Saturday: October 11: Newly appointed Judge Mr Justice Greer named to hear Luton rioting prosecutions at Beds Assizes, commencing on Friday.
Monday, October 13: First meeting of Profiteering Committee for Luton.
Thursday, October 16: Opening day of Beds Assizes. Only non-Luton cases heard.
Friday, October 17: Beds Assizes day two, opening statements in Luton riot trials.
Sunday, October 19: Death of Mr Thomas Meadows Clutterbuck, owner of Putteridge Bury. He was aged 69.
Thursday, October 23: His Honour Judge Macklin sat for the first time at Luton County Court.
Friday, October 24: Close of Luton riot trials at Beds Assizes with 19 prisoners convicted.
Friday, October 24: Closing date for nominations for Luton Town Council elections.

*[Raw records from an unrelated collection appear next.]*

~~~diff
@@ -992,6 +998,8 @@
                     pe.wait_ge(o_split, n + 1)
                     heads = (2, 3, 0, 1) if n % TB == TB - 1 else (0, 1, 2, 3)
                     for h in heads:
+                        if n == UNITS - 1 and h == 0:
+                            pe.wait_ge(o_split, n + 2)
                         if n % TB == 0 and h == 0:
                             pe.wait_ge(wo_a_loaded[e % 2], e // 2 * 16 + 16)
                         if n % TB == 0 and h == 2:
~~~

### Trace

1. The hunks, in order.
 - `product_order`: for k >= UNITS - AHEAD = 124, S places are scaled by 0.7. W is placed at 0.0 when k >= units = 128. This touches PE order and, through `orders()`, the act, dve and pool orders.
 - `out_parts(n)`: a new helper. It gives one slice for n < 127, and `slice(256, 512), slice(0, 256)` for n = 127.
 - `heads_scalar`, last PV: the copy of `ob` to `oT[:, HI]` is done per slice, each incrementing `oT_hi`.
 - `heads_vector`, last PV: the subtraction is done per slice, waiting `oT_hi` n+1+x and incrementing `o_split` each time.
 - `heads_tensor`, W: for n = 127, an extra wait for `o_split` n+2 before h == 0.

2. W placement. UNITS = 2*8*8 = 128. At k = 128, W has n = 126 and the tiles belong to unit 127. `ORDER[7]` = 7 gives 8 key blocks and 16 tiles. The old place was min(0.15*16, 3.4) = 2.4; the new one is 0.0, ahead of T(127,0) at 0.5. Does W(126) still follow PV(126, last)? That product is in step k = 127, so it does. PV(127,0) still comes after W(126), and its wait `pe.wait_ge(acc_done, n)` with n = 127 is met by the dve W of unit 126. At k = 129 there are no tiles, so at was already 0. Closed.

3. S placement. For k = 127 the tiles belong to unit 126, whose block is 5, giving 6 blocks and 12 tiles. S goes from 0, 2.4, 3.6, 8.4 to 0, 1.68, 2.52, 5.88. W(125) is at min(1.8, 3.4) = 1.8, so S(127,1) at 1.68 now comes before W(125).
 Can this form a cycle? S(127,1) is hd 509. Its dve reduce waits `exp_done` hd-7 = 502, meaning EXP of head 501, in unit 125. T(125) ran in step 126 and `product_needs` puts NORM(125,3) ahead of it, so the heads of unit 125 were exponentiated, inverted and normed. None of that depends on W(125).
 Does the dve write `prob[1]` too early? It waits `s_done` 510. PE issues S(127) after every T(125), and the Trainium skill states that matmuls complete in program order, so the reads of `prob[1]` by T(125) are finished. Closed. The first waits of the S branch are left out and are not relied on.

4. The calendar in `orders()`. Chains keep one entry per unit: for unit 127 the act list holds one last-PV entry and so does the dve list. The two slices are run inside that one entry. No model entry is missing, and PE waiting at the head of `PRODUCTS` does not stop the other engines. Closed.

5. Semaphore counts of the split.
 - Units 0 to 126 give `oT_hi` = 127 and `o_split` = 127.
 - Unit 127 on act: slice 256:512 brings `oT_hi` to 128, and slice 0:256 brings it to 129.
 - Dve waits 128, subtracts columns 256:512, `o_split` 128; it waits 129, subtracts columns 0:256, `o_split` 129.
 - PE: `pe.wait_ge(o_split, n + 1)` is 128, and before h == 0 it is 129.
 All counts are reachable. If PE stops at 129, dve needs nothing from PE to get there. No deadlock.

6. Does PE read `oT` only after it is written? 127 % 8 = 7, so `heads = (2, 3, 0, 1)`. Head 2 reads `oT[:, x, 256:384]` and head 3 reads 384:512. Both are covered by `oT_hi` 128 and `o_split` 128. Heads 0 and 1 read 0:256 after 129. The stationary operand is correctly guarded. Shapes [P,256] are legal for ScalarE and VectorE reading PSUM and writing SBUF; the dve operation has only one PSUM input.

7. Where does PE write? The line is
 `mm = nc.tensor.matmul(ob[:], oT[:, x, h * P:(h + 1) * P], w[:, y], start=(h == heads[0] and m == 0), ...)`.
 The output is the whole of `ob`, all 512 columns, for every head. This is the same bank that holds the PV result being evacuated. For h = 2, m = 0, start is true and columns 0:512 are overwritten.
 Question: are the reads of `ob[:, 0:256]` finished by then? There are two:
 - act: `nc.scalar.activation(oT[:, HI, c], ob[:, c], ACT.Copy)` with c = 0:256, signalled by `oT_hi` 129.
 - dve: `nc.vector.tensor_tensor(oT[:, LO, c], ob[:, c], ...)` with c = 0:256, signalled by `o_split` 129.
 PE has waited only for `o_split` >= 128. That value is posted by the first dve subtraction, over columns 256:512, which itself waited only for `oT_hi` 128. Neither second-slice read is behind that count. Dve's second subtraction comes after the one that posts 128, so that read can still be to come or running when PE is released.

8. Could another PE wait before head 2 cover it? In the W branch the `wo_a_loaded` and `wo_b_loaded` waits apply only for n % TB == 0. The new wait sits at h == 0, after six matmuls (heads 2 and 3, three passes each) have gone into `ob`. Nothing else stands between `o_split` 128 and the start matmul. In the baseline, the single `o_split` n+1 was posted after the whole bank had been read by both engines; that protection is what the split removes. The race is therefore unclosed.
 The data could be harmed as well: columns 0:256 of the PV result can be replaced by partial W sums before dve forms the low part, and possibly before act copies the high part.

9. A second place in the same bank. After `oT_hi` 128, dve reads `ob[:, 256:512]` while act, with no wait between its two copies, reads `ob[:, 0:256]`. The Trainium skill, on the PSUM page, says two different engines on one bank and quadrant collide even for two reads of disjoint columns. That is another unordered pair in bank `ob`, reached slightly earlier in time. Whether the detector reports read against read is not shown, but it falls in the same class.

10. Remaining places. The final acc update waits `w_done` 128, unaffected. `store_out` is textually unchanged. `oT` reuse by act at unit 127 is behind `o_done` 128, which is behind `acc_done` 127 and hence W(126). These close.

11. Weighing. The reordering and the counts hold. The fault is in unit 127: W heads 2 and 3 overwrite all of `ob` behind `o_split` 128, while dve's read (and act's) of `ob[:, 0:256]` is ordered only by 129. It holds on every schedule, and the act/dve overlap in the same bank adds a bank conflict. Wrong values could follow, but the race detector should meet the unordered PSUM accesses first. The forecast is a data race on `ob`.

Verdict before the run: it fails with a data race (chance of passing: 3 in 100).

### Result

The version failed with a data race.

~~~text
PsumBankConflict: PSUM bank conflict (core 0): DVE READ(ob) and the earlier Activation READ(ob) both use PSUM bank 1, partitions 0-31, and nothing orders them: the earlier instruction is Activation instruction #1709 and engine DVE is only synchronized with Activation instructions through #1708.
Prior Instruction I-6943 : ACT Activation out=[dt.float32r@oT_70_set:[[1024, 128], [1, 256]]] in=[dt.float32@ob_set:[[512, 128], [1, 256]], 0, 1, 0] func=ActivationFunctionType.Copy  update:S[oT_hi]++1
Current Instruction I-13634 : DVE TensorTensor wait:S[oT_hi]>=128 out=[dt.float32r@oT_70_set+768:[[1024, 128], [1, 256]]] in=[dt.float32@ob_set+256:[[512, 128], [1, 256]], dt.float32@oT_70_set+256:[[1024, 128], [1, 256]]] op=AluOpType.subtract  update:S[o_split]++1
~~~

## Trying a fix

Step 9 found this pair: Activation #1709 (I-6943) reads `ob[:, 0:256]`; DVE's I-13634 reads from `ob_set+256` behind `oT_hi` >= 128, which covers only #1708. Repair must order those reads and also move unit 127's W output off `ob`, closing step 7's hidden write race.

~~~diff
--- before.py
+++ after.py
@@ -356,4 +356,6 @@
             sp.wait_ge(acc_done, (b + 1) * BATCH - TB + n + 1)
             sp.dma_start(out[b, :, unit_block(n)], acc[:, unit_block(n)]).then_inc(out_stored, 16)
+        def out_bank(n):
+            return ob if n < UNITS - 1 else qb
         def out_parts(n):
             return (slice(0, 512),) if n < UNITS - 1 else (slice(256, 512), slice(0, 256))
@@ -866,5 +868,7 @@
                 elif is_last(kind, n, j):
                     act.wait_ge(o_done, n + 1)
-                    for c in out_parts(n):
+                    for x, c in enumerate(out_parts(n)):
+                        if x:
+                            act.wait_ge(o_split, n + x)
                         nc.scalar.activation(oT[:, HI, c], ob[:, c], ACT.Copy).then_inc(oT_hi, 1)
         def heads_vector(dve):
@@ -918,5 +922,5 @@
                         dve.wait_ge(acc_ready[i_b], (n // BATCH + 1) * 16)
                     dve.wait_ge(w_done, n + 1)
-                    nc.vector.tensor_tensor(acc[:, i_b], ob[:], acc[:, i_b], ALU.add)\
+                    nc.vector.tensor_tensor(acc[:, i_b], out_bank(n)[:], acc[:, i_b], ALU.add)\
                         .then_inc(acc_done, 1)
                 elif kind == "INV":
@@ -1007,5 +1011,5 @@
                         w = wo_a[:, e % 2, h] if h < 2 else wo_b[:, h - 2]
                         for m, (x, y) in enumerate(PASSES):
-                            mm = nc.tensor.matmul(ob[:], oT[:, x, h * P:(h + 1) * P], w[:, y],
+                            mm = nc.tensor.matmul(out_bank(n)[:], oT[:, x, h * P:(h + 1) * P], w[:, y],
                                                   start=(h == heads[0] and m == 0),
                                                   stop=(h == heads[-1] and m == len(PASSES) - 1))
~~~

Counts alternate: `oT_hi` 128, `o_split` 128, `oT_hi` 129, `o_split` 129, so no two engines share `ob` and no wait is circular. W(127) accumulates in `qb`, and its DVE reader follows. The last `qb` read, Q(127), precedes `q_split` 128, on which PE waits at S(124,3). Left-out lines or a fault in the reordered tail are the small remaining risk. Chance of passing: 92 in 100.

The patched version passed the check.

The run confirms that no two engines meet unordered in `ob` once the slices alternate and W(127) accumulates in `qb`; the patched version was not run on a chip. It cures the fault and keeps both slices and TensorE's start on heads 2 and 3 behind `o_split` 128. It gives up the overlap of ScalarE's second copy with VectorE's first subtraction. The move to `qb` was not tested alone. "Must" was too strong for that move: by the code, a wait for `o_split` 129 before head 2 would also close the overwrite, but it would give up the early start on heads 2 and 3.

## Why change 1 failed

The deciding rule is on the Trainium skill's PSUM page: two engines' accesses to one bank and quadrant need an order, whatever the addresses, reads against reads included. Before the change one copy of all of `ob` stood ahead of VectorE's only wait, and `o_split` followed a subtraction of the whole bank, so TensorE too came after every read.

Friday, October 24: Caddington dinner for service and ex-servicemen in village schoolroom.
Saturday, October 25: New Vicar of St Matthew's Church, the Rev D. A. Jaquet, instituted by the Bishop of St Albans.
Saturday, October 25: Workers' Union meeting held at Plait Hall, Luton. Union membership locally was said to total over 4,000.
Saturday, October 25: Former Mayor of Luton Mr Samuel Weatherhead (1887-1888) died at his Redbourn home at the age of 79. He had had a plait business in Cheapside.
Sunday, October 26: Pavilion and dressing rooms at Luton Town Football Club ground ransacked after a break-in. Little was taken, and the previous day's gates receipts were not on the premises. At a children's court on November 5th two 13-year-old boys admitted the break-in and were bound over under the supervision of a probation officer.
Monday, October 27: Families of three convicted rioters granted weekly cash relief by Luton Board of Guardians.
Wednesday, October 29: Dinner at the Plait Hall organised by Luton Conservative and Unionist Club for 160 of its returned ex-servicemen members.
Saturday, November 1: First post-war elections for Luton Town Council. Labour gained first seat in a 42 per cent turnout.
Tuesday, November 4: Newly re-elected councillor Arthur Bennett Attwood nominated as Mayor of Luton for 1919-20, in succession to Henry Impey.
Monday, November 10: Out-going Mayor Henry Impey resigned as a member of Luton Town Council, after representing East Ward since 1902.
Monday, November 10: Chairman Henry Impey resigned as a member of Luton Board of Guardians for health reasons.
Tuesday, November 11: Luton came to a halt for two-minute silence of remembrance on first anniversary of armistice.
Friday, November 28: East Ward by-election to fill the vacancy caused by the resignation of Henry Impey.
Saturday, November 29: Members of Luton No 1 Voluntary Aid Detachment, who had worked at Wardown Hospital on behalf of the British Red Cross Society from 1915 to 1919, entertained by their Commandant, Mr J. W. Green.
Sunday, November 30: Last 200 men and their equipment vacate Biscot Camp, leaving on three special trains for Shorncliffe, Kent.